Exercise brief | Print out the data below in full, exactly as written.

------------------------------------------------------------------------

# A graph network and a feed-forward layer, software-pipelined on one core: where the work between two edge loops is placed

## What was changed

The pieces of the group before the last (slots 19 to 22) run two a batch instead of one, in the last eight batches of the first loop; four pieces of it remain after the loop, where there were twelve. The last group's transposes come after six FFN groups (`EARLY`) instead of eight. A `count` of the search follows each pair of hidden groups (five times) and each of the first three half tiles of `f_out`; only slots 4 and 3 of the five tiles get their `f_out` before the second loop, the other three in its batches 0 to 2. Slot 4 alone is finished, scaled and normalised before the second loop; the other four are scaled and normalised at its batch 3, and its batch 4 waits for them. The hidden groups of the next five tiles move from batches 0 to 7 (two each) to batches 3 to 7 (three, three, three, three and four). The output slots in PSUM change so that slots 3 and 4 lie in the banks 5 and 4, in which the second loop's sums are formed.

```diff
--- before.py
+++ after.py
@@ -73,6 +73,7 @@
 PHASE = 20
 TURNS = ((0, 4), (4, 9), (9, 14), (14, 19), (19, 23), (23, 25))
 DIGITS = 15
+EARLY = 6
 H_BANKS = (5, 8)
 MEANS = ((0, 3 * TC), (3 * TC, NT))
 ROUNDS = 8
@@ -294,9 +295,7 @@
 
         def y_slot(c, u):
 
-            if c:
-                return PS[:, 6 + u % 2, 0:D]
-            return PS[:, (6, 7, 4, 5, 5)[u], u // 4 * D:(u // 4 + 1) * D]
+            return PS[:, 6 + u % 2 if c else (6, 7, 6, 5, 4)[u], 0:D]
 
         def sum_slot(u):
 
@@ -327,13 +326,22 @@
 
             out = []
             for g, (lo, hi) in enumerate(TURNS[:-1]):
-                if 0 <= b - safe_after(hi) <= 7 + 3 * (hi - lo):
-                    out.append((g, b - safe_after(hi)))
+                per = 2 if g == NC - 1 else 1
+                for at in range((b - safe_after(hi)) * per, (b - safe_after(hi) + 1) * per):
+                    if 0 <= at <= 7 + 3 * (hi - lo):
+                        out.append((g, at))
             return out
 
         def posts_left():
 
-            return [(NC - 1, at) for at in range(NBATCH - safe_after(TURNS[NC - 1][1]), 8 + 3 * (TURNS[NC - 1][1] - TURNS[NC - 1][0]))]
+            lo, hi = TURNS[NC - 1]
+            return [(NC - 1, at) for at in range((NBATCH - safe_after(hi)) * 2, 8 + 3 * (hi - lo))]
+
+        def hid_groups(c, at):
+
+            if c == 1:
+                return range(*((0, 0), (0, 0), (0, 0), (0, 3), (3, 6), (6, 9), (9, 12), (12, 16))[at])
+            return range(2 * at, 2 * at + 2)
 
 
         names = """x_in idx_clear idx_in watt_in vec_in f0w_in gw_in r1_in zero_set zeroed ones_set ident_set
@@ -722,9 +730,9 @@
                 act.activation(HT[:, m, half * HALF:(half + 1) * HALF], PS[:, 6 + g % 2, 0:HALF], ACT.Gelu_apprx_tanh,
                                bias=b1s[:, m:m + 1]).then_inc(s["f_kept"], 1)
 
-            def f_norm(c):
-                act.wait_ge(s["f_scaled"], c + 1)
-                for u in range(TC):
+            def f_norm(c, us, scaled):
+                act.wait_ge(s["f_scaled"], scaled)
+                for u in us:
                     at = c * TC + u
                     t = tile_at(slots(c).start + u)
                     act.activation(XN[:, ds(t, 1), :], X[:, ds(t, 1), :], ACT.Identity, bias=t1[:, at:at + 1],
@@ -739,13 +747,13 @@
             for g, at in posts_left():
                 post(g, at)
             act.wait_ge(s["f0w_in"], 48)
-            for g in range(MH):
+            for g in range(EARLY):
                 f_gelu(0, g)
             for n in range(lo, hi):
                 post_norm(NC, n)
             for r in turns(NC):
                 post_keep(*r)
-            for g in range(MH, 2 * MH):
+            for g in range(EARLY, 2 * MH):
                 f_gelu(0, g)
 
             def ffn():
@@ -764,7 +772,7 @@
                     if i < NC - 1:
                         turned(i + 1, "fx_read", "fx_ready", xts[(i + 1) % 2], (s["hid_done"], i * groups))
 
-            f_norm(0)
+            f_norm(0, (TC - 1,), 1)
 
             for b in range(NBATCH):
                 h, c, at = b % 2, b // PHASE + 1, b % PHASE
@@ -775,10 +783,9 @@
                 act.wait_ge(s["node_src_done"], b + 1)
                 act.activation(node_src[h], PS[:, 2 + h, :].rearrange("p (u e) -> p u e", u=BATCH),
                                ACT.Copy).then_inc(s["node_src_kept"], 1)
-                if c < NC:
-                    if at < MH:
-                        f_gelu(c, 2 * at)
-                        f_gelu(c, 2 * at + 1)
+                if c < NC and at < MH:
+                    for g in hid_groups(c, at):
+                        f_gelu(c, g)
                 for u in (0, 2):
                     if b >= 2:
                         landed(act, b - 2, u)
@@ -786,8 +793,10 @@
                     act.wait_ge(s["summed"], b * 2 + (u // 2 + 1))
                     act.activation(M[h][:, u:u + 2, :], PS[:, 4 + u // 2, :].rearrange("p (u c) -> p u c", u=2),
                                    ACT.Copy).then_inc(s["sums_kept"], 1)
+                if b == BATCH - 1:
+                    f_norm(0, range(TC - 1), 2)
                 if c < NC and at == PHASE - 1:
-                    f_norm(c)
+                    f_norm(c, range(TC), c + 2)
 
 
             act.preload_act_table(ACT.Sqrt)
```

------------------------------------------------------------------------

Task answer |
# A graph network and a feed-forward layer, software-pipelined on one core: where the work between two edge loops is placed

## What was changed

The pieces of the group before the last (slots 19 to 22) run two a batch instead of one, in the last eight batches of the first loop; four pieces of it remain after the loop, where there were twelve. The last group's transposes come after six FFN groups (`EARLY`) instead of eight. A `count` of the search follows each pair of hidden groups (five times) and each of the first three half tiles of `f_out`; only slots 4 and 3 of the five tiles get their `f_out` before the second loop, the other three in its batches 0 to 2. Slot 4 alone is finished, scaled and normalised before the second loop; the other four are scaled and normalised at its batch 3, and its batch 4 waits for them. The hidden groups of the next five tiles move from batches 0 to 7 (two each) to batches 3 to 7 (three, three, three, three and four). The output slots in PSUM change so that slots 3 and 4 lie in the banks 5 and 4, in which the second loop's sums are formed.

```diff
--- before.py
+++ after.py
@@ -73,6 +73,7 @@
 PHASE = 20
 TURNS = ((0, 4), (4, 9), (9, 14), (14, 19), (19, 23), (23, 25))
 DIGITS = 15
+EARLY = 6
 H_BANKS = (5, 8)
 MEANS = ((0, 3 * TC), (3 * TC, NT))
 ROUNDS = 8
@@ -294,9 +295,7 @@
 
         def y_slot(c, u):
 
-            if c:
-                return PS[:, 6 + u % 2, 0:D]
-            return PS[:, (6, 7, 4, 5, 5)[u], u // 4 * D:(u // 4 + 1) * D]
+            return PS[:, 6 + u % 2 if c else (6, 7, 6, 5, 4)[u], 0:D]
 
         def sum_slot(u):
 
@@ -327,13 +326,22 @@
 
             out = []
             for g, (lo, hi) in enumerate(TURNS[:-1]):
-                if 0 <= b - safe_after(hi) <= 7 + 3 * (hi - lo):
-                    out.append((g, b - safe_after(hi)))
+                per = 2 if g == NC - 1 else 1
+                for at in range((b - safe_after(hi)) * per, (b - safe_after(hi) + 1) * per):
+                    if 0 <= at <= 7 + 3 * (hi - lo):
+                        out.append((g, at))
             return out
 
         def posts_left():
 
-            return [(NC - 1, at) for at in range(NBATCH - safe_after(TURNS[NC - 1][1]), 8 + 3 * (TURNS[NC - 1][1] - TURNS[NC - 1][0]))]
+            lo, hi = TURNS[NC - 1]
+            return [(NC - 1, at) for at in range((NBATCH - safe_after(hi)) * 2, 8 + 3 * (hi - lo))]
+
+        def hid_groups(c, at):
+
+            if c == 1:
+                return range(*((0, 0), (0, 0), (0, 0), (0, 3), (3, 6), (6, 9), (9, 12), (12, 16))[at])
+            return range(2 * at, 2 * at + 2)
 
 
         names = """x_in idx_clear idx_in watt_in vec_in f0w_in gw_in r1_in zero_set zeroed ones_set ident_set
@@ -722,9 +730,9 @@
                 act.activation(HT[:, m, half * HALF:(half + 1) * HALF], PS[:, 6 + g % 2, 0:HALF], ACT.Gelu_apprx_tanh,
                                bias=b1s[:, m:m + 1]).then_inc(s["f_kept"], 1)
 
-            def f_norm(c):
-                act.wait_ge(s["f_scaled"], c + 1)
-                for u in range(TC):
+            def f_norm(c, us, scaled):
+                act.wait_ge(s["f_scaled"], scaled)
+                for u in us:
                     at = c * TC + u
                     t = tile_at(slots(c).start + u)
                     act.activation(XN[:, ds(t, 1), :], X[:, ds(t, 1), :], ACT.Identity, bias=t1[:, at:at + 1],
@@ -739,13 +747,13 @@
             for g, at in posts_left():
                 post(g, at)
             act.wait_ge(s["f0w_in"], 48)
-            for g in range(MH):
+            for g in range(EARLY):
                 f_gelu(0, g)
             for n in range(lo, hi):
                 post_norm(NC, n)
             for r in turns(NC):
                 post_keep(*r)
-            for g in range(MH, 2 * MH):
+            for g in range(EARLY, 2 * MH):
                 f_gelu(0, g)
 
             def ffn():
@@ -764,7 +772,7 @@
                     if i < NC - 1:
                         turned(i + 1, "fx_read", "fx_ready", xts[(i + 1) % 2], (s["hid_done"], i * groups))
 
-            f_norm(0)
+            f_norm(0, (TC - 1,), 1)
 
             for b in range(NBATCH):
                 h, c, at = b % 2, b // PHASE + 1, b % PHASE
@@ -775,10 +783,9 @@
                 act.wait_ge(s["node_src_done"], b + 1)
                 act.activation(node_src[h], PS[:, 2 + h, :].rearrange("p (u e) -> p u e", u=BATCH),
                                ACT.Copy).then_inc(s["node_src_kept"], 1)
-                if c < NC:
-                    if at < MH:
-                        f_gelu(c, 2 * at)
-                        f_gelu(c, 2 * at + 1)
+                if c < NC and at < MH:
+                    for g in hid_groups(c, at):
+                        f_gelu(c, g)
                 for u in (0, 2):
                     if b >= 2:
                         landed(act, b - 2, u)
@@ -786,8 +793,10 @@
                     act.wait_ge(s["summed"], b * 2 + (u // 2 + 1))
                     act.activation(M[h][:, u:u + 2, :], PS[:, 4 + u // 2, :].rearrange("p (u c) -> p u c", u=2),
                                    ACT.Copy).then_inc(s["sums_kept"], 1)
+                if b == BATCH - 1:
+                    f_norm(0, range(TC - 1), 2)
                 if c < NC and at == PHASE - 1:
-                    f_norm(c)
+                    f_norm(c, range(TC), c + 2)
 
 
             act.preload_act_table(ACT.Sqrt)
```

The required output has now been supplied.